EAST MEADOW — Bo Horvat admitted that he’s ready for the Islanders’ trip to Montreal for a Saturday clash against the Canadiens so he could just focus on hockey, but before he can do that, he has one more game of sentimentality to overcome.
First it was his Islanders debut on Monday night in Philadelphia, then it was his home debut at UBS Arena where he scored his first goal with the team, and now Thursday night at UBS Arena provides a matchup with the Vancouver Canucks — the team he spent nine years with after being drafted ninth overall in 2013, the team he captained for the last four years.
“I think it’s going to be weird,” Horvat said. “Obviously I’ve never played against Vancouver. Seeing the guys that you grew up playing with over the years and that jersey and you’re not wearing it, it’s definitely gonna be weird, I’m gonna be relieved when I get out there and the game starts going and the nerves — again, more nerves — are stopped.”
It’s been a week-and-a-half of non-stop nerves for the 27-year-old center. During his first day down in Florida for the All-Star Game — in which he participated — he discovered he was getting traded shortly after returning to his Airbnb from Disney World with his family.
From Western Canada to the east coast of the United States, Horvat has had to learn a new system, new terminology, and the tendencies of new teammates — all the while he signed an eight-year, $68 million extension to commit to the Islanders long-term. He even did a bit of house-hunting with his wife while exploring Long Island on his day off Wednesday.
“No, it feels like it was yesterday, to be honest with you,” Horvat said of his last overwhelming 10 days. “When you say 10 days, it doesn’t feel like it. I’ve only been on Long Island for three, four, five days… It doesn’t feel real yet but it’s starting to come around.”
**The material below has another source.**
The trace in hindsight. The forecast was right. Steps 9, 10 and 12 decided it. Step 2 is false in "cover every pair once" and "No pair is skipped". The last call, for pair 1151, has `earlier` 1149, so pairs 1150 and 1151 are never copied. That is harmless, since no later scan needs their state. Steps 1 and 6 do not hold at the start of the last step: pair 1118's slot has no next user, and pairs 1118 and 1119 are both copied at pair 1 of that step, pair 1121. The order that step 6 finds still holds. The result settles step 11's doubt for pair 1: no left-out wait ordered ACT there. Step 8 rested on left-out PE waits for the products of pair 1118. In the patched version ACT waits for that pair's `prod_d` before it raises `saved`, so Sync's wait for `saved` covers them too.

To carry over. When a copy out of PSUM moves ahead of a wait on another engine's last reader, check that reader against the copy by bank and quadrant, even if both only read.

From a strictly hockey side of things, Horvat is beginning to ease into his role with the Islanders, allowing him to assimilate that much more with his new team.
“The [first game] was just getting through the game,” he admitted. “I think learning the system a little bit and buying into my role and thinking the game a little bit more as opposed to just going and playing. So I’m going to continue to get more and more comfortable.”
The opportunities to get even more comfortable will increase drastically once big personal nights like these are out of the way.
“[I’m looking forward to when] everything’s kind of done and we can go and play hockey,” Horvat said. “There’s no more drama.”